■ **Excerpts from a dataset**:
* * * * *

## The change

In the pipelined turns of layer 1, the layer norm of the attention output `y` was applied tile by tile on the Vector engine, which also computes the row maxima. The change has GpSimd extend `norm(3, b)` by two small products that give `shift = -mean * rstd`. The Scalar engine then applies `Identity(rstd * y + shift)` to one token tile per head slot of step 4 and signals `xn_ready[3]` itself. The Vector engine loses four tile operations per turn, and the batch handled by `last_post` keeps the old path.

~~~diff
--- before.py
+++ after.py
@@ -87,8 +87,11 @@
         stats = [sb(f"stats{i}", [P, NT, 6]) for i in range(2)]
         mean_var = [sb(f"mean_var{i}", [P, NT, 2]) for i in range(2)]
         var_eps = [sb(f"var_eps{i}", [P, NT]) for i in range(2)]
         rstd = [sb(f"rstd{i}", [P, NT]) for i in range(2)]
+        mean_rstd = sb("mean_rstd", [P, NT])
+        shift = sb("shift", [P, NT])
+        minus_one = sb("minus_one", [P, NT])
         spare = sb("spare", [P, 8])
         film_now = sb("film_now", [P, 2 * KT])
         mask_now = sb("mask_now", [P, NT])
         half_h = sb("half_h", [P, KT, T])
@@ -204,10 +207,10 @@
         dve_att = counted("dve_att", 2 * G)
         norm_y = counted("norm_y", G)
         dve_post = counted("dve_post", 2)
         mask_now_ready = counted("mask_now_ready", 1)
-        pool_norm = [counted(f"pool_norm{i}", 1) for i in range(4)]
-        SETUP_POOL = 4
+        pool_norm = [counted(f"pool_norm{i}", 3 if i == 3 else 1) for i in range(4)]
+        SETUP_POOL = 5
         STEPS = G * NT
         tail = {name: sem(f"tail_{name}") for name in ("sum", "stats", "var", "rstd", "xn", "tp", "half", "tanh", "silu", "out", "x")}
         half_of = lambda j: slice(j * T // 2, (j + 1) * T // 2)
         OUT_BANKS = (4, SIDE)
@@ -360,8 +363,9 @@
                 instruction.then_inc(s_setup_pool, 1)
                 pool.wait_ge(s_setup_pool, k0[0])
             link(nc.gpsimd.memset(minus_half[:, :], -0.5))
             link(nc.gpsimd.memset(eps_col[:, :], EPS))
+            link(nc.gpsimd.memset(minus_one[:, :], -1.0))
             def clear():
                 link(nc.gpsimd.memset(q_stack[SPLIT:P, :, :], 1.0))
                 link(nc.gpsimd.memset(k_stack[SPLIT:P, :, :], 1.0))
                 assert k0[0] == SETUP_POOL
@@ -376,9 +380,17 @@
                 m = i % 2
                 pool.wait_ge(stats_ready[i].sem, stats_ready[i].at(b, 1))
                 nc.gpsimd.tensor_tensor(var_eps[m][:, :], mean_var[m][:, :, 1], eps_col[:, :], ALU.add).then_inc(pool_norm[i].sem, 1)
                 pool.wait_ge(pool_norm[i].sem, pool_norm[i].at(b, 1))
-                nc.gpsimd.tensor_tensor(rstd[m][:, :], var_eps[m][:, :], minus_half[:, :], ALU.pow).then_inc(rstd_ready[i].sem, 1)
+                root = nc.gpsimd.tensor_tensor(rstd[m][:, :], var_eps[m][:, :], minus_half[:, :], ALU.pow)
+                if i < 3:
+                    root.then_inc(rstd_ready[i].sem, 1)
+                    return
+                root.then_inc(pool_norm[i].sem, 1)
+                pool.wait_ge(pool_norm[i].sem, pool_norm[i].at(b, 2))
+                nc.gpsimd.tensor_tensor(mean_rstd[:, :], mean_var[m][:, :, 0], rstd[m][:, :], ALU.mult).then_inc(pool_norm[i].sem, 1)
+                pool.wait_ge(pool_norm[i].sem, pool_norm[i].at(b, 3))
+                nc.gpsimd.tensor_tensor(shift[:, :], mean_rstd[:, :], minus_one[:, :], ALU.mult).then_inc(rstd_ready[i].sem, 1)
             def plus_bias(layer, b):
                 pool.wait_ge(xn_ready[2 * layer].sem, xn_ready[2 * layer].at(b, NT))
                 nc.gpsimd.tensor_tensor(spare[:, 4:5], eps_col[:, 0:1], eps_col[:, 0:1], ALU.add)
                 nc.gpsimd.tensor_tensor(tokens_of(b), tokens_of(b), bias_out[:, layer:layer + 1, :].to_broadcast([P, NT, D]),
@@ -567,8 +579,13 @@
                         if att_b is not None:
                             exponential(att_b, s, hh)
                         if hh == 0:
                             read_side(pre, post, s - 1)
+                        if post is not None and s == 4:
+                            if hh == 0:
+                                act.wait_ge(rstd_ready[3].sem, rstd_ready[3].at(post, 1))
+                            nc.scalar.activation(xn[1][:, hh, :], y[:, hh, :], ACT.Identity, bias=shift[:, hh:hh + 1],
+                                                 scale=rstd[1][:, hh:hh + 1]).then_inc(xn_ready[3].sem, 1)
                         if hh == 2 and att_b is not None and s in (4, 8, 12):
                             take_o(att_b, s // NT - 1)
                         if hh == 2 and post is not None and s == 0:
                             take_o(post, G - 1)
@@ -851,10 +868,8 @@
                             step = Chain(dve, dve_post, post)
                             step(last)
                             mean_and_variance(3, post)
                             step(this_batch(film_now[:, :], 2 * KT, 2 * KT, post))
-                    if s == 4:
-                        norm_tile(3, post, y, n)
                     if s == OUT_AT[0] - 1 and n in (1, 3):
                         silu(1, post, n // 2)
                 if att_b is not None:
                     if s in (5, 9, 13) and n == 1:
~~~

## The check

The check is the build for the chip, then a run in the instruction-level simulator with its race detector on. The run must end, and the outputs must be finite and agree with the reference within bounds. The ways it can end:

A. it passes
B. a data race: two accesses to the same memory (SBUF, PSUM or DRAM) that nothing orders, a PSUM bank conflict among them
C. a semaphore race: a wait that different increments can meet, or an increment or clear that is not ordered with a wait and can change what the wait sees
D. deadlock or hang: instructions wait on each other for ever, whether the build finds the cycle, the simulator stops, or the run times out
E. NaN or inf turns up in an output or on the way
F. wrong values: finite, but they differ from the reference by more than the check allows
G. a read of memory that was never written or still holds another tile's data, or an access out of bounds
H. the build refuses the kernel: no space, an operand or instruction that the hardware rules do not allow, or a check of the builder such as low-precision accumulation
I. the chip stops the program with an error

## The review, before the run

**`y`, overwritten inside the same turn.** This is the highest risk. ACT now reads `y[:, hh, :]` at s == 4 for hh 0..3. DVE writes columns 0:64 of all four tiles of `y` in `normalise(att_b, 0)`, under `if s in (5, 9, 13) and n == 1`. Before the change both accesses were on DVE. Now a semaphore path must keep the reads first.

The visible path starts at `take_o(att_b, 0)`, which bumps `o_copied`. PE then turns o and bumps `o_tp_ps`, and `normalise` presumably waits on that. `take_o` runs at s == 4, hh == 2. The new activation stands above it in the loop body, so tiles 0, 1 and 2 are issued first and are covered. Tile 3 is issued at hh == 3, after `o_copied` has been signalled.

* * * * *

■ **Assignment**: With the line that has "C. a semaphore" as the first and the line that has "G. a read of" as the last, repeat exactly that run of lines above and no more.

■ **Written answer**:
C. a semaphore race: a wait that different increments can meet, or an increment or clear that is not ordered with a wait and can change what the wait sees
D. deadlock or hang: instructions wait on each other for ever, whether the build finds the cycle, the simulator stops, or the run times out
E. NaN or inf turns up in an output or on the way
F. wrong values: finite, but they differ from the reference by more than the check allows
G. a read of memory that was never written or still holds another tile's data, or an access out of bounds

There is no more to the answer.